Najbardziej optymalnym i pożądanym ciśnieniem jest 120/80, nadciśnienie to powyzej 140/90. Powyżej uznawane jest za nadciśnienie- zalecam kontrolne mierzenie ciśnienia przez najbliższy okres żeby sprawdzić czy mąż ma nadciśnienie. Czasami wyższy jednorazowy pomiar może o niczym nie świadczyć - mąż mógł wypić przed pomiarem kawę, być po wysiłku lub się zestresował samym pomiarem.
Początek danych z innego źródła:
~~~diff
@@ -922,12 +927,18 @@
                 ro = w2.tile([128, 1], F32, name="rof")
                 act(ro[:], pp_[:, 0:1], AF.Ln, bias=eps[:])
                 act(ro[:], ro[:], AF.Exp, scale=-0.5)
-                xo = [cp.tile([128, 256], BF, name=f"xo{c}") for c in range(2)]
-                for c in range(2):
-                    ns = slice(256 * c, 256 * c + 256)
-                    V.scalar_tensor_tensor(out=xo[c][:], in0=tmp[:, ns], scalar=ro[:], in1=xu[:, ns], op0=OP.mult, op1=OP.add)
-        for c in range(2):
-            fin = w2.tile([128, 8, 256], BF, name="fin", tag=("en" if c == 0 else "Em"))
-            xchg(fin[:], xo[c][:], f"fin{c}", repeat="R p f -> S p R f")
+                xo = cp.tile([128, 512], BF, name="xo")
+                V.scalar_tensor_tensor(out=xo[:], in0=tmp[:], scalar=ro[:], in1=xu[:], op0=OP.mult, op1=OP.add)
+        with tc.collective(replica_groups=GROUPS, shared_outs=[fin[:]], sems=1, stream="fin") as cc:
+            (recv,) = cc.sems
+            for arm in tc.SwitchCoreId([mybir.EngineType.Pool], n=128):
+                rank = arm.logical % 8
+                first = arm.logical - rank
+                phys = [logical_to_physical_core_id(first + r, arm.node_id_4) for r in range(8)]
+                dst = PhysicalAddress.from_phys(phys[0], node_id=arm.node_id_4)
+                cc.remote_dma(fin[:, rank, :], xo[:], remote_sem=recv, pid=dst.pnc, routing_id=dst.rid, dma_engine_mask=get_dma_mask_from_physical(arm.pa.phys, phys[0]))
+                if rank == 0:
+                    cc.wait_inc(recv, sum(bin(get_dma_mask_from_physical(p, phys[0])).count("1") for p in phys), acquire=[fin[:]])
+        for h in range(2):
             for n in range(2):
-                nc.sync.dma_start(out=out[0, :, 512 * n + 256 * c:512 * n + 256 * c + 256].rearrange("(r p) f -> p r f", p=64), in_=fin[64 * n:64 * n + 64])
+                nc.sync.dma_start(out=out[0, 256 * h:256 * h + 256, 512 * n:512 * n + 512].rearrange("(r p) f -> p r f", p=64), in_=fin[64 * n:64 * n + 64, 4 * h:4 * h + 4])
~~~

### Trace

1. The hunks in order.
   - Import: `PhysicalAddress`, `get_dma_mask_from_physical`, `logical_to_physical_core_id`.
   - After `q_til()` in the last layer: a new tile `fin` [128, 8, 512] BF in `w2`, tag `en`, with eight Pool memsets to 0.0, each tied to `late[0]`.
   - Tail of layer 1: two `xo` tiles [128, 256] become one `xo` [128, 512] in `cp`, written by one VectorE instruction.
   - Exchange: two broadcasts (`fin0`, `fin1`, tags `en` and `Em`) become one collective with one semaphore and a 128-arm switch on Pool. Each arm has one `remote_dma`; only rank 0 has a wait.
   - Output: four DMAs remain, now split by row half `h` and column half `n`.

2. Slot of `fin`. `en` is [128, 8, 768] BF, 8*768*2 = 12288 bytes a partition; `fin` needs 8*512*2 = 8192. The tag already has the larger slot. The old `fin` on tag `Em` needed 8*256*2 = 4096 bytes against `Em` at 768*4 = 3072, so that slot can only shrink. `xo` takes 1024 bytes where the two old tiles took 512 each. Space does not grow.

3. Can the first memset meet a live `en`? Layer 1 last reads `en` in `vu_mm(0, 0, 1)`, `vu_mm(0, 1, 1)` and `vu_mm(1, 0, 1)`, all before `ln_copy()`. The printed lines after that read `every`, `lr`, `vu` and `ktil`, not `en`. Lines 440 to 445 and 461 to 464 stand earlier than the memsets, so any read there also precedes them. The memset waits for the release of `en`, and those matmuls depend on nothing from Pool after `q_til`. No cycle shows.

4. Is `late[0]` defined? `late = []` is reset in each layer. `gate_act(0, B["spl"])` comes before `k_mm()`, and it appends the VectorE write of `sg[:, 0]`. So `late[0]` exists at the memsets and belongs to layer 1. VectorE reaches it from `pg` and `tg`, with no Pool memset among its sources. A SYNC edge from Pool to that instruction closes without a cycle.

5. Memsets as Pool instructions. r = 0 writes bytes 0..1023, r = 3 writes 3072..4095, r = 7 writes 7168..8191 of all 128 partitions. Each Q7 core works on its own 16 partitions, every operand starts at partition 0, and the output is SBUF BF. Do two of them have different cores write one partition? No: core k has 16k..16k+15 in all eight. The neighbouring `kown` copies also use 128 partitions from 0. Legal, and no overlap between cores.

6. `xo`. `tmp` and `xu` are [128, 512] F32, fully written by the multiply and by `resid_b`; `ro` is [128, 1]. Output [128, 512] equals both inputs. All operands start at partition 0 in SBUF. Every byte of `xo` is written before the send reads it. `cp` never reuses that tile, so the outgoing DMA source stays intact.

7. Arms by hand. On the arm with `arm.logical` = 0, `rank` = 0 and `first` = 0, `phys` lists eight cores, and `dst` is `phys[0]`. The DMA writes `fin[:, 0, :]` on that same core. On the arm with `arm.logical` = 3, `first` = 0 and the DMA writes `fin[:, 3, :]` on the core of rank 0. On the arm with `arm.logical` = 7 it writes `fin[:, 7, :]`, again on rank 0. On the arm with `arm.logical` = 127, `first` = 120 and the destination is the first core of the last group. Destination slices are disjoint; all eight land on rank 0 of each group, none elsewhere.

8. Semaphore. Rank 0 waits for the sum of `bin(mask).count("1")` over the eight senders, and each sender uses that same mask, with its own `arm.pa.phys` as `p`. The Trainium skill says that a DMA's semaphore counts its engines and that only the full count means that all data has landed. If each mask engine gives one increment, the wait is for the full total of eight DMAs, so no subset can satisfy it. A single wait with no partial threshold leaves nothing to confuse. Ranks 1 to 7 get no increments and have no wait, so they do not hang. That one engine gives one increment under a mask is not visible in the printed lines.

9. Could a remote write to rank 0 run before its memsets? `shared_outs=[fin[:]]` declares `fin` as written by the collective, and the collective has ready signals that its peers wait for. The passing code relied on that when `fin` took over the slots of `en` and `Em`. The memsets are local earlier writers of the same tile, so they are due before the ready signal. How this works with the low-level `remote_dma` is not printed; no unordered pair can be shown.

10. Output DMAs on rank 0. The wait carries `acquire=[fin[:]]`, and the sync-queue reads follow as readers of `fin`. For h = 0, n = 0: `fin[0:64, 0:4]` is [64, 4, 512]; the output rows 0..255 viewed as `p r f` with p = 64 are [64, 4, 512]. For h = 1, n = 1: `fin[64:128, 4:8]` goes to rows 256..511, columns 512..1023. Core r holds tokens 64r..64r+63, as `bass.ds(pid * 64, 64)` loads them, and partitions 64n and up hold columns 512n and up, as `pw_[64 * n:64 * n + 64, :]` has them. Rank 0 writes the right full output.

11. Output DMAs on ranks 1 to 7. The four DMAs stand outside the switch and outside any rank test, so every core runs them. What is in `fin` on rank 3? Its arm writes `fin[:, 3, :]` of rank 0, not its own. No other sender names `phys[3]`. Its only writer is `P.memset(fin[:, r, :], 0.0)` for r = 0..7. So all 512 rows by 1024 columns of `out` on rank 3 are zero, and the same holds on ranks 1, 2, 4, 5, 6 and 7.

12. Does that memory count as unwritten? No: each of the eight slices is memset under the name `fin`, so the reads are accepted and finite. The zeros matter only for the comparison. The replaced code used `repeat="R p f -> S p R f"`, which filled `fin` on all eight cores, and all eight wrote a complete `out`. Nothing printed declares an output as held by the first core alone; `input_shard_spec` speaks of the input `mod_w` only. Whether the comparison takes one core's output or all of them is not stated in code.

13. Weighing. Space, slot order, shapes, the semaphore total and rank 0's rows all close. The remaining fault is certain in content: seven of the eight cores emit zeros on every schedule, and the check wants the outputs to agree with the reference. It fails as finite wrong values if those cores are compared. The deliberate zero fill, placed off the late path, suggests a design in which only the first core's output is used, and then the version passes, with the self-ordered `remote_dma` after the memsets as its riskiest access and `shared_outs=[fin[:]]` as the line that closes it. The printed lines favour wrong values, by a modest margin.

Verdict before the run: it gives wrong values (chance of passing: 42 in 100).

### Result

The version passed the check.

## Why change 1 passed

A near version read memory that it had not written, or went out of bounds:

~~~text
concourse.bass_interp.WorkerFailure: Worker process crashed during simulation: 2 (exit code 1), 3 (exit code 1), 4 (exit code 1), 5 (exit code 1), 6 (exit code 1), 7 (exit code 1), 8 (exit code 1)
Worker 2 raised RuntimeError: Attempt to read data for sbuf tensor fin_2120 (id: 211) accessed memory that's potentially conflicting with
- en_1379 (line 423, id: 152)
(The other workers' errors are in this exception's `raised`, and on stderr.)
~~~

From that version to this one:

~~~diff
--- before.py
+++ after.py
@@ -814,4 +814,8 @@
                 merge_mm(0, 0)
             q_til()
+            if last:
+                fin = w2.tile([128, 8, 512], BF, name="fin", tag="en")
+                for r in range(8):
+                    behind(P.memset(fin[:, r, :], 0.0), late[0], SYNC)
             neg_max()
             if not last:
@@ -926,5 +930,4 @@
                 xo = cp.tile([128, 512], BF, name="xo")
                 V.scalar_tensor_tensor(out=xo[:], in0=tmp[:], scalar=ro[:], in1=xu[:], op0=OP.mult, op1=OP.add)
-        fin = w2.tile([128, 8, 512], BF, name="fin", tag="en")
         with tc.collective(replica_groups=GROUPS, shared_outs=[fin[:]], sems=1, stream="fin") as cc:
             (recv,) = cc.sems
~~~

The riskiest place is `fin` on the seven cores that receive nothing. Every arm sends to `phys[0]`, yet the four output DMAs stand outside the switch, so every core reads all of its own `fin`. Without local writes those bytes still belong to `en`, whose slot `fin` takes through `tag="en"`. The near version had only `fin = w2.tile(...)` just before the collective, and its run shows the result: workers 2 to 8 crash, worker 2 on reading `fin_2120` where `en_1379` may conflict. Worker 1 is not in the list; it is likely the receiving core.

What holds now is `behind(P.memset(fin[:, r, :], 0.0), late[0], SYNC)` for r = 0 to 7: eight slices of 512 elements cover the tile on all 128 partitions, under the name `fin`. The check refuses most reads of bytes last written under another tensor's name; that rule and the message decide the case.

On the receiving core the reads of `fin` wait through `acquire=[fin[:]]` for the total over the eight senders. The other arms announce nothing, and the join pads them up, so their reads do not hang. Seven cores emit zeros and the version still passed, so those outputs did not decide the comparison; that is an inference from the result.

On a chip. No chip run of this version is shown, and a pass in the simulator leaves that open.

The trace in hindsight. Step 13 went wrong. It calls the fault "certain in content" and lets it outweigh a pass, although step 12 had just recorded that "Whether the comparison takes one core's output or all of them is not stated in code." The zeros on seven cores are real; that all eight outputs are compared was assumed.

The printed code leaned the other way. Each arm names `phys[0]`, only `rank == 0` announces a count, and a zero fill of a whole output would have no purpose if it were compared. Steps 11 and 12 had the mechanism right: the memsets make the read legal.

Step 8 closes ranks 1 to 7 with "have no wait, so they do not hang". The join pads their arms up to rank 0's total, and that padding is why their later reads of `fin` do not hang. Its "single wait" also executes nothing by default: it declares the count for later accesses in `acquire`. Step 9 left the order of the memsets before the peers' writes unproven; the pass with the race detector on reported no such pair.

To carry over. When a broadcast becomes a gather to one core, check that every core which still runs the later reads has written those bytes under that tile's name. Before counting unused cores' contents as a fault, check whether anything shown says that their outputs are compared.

Czasami od razu też nie jest potrzebne specjalistyczne leczenia, niekiedy ograniczenie soli w diecie przynosi wspaniałe rezultaty w postaci obniżenia ciśnienia.
Optymalnym ciśnieniem jest 120/80 mm Hg
O nadciśnieniu mówimy gdy kolejne pomiary (nie pomiar jednorazowy) wskazują na ciśnienie powyżej 140/90 mm Hg.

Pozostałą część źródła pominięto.